Je voudrais pour ma part insister sur un aspect important pour le plein déploiement du Fonds Ajyal, en cas ou on le réactiverait. Il y a à garantir une certaine profondeur de fund rising. L’économie pourrait ne pas absorber les ressources ainsi réunies. On disposerait paradoxalement d’un excédent de ressources qui resteraient inexploitées, ce qui est anti économique. Une des manières d’accroitre la capacité d’absorption de l’investissement serait la diversification des instruments financiers de participation au capital. Ces derniers, manquent. Cela gênerait la passerelle du pipe line : le seul instrument d’intervention à l’heure actuelle c’est l’action.

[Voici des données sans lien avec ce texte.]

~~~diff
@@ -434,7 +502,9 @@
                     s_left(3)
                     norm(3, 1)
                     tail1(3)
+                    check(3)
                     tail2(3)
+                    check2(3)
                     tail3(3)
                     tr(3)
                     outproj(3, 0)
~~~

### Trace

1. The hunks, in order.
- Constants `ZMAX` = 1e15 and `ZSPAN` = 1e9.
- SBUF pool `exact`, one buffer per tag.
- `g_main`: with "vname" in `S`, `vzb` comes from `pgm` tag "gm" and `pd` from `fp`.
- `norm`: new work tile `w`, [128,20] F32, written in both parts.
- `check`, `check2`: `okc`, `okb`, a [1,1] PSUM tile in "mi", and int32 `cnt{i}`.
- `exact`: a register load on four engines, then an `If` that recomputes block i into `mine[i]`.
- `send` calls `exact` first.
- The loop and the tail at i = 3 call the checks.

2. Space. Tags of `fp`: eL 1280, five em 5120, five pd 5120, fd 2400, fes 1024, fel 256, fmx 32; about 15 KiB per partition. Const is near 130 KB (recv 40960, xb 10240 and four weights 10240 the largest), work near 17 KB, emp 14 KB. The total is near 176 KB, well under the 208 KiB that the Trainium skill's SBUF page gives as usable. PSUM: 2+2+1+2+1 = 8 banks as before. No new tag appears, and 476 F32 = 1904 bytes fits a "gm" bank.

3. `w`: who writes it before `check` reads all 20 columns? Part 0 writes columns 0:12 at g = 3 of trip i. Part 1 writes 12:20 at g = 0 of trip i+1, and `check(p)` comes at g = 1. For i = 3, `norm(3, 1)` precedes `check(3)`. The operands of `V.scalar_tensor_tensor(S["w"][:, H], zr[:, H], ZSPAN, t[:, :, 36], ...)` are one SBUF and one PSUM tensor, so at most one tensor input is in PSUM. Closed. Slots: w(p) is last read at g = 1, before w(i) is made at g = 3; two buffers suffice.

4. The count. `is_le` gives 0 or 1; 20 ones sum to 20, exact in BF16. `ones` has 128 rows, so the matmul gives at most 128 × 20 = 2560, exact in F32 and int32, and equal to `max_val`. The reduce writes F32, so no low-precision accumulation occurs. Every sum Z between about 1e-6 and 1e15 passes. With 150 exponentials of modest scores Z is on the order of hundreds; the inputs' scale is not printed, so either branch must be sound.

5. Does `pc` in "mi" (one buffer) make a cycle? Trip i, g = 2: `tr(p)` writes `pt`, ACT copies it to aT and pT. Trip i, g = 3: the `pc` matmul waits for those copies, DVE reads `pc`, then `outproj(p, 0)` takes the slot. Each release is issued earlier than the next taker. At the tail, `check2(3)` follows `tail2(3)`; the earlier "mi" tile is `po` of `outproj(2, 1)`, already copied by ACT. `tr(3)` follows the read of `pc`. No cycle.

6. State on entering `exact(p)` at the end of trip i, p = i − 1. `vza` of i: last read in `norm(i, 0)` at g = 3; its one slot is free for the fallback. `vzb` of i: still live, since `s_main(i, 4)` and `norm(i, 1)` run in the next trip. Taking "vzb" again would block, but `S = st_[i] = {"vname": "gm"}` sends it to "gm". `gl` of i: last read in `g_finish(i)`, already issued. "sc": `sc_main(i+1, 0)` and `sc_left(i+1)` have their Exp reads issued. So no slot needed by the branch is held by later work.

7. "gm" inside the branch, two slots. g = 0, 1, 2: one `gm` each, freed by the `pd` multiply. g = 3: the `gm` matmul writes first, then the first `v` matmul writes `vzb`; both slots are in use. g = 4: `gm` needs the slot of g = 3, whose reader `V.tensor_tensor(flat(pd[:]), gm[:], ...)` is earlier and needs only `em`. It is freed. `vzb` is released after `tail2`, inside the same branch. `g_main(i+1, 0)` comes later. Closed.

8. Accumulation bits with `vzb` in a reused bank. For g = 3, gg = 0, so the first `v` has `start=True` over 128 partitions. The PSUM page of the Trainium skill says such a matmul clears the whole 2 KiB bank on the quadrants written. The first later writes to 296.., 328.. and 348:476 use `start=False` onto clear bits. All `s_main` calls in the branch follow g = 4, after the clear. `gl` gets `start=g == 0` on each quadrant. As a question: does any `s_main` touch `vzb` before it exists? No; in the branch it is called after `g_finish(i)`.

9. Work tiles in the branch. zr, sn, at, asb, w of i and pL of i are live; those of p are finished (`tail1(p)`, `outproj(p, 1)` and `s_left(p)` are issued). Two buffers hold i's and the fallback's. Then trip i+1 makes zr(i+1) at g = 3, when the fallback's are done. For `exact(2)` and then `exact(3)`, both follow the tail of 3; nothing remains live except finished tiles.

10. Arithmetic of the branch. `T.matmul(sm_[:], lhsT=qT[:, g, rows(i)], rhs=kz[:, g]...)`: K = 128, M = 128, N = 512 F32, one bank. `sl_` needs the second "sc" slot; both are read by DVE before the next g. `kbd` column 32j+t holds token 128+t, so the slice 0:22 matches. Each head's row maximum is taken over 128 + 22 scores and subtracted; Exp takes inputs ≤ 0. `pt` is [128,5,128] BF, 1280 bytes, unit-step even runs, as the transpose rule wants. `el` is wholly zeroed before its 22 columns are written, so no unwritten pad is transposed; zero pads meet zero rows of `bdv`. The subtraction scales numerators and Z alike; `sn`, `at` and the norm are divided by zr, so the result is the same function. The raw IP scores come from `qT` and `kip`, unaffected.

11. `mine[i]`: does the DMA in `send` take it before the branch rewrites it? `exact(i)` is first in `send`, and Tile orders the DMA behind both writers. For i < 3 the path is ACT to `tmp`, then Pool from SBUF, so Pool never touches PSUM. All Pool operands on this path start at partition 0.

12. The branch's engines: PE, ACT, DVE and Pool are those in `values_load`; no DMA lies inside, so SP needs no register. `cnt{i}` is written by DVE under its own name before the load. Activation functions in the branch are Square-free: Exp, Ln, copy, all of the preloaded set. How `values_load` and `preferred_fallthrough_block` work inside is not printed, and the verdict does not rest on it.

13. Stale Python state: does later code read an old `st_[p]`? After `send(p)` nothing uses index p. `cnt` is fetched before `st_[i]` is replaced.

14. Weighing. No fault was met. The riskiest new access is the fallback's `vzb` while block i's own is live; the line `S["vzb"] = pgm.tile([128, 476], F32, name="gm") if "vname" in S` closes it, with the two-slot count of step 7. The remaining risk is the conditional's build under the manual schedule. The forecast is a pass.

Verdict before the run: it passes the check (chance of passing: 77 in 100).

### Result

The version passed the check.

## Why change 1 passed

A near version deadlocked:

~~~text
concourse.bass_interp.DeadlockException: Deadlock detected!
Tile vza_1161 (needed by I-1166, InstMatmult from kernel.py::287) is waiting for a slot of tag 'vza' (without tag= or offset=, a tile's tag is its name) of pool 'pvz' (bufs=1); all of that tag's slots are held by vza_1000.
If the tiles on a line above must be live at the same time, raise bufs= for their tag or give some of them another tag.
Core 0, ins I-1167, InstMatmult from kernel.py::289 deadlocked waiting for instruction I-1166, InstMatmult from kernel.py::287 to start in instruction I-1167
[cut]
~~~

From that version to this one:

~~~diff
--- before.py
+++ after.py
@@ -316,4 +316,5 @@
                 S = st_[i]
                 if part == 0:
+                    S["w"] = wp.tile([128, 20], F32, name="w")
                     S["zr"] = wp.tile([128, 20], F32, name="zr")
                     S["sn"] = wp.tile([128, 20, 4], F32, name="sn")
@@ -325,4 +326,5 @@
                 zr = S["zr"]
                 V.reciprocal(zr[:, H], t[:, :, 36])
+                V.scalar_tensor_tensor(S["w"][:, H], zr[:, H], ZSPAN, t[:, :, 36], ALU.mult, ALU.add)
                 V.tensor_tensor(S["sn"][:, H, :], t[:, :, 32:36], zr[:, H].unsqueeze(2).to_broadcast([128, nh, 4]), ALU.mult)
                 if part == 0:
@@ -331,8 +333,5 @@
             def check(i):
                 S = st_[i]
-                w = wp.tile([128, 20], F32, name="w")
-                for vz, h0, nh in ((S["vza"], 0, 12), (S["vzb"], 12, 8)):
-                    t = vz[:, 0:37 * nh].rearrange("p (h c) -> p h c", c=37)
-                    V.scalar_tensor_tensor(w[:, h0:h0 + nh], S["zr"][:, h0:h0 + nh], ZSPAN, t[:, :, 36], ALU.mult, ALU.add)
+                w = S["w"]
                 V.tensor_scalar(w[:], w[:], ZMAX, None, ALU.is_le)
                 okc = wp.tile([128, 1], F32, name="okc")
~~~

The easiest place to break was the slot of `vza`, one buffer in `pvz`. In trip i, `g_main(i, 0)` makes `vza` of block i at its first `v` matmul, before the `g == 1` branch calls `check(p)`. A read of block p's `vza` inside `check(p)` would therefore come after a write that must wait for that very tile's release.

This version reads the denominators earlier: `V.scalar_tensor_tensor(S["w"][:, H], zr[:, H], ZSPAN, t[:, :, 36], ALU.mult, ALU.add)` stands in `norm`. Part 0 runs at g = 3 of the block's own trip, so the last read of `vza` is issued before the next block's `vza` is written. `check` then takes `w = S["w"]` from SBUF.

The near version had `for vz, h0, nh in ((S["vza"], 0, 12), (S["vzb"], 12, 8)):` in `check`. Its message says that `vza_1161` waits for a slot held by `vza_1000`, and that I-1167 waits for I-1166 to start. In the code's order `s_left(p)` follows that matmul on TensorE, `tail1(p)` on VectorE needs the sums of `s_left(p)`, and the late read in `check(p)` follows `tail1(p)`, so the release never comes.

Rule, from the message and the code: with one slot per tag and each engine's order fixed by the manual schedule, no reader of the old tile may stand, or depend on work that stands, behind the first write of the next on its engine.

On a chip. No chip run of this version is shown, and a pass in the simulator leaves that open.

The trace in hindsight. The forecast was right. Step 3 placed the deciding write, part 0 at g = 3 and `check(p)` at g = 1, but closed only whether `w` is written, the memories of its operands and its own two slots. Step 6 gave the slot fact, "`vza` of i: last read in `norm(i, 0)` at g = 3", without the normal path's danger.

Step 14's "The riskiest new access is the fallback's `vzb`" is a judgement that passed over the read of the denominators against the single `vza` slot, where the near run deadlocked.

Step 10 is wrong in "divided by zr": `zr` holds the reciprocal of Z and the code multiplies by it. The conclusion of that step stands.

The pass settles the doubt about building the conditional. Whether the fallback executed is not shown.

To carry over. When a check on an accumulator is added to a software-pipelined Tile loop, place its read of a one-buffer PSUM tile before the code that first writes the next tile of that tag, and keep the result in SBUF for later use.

Autant c’est efficace pour la participation dans les grands projets autant c’est inopérant pour le green fields.

C’est particulièrement incommode pour des participations dans des projets qui démarrent et notamment les ‘’start up’’ à fort potentiel. A l’heure actuelle, la réglementation focalise sur la PME et peu sur les start up. Un fonds pour matérialiser sa position sur une valeur doit disposer des outils adéquats. Il y a une gêne pratique, assez handicapante, en matière de valorisation pour des sociétés matures. Se pose également le dégrèvement fiscal qui diffère selon qu’il s’agit d’une action ou d’une participation en création. Cela fait qu’au bout du compte nous campons sur les mêmes positions. Les entreprises diront voilà nous avons des projets et nous manquons de financement. Et, les SICAR diront nous disposons des ressources mais nous manquons de pipe lines pour canaliser nos investissements.

Jaloul AYED : Un pool de cash percutant !

En réponse à Aicha Enneifer, et par delà, je veux préciser que l’apport principal du Fonds Ajyal n’est pas, prioritairement, d’apporter du financement aux PME. Il s’agit de créer un véhicule, capable de réunir un pool de cash afin de procurer un boost aux entreprises existantes quand elles disposent du potentiel nécessaire, en vue de devenir des champions régionaux, avec des visées réelles d’implantation en Afrique ou en Europe. Le but est de créer une poussée de décollage favorable à l’économie dans son ensemble. C’est un fonds qui aura à travailler sur les grands projets avec des enveloppes consistantes de l’ordre de 1,5 à 2 millliards de dollars.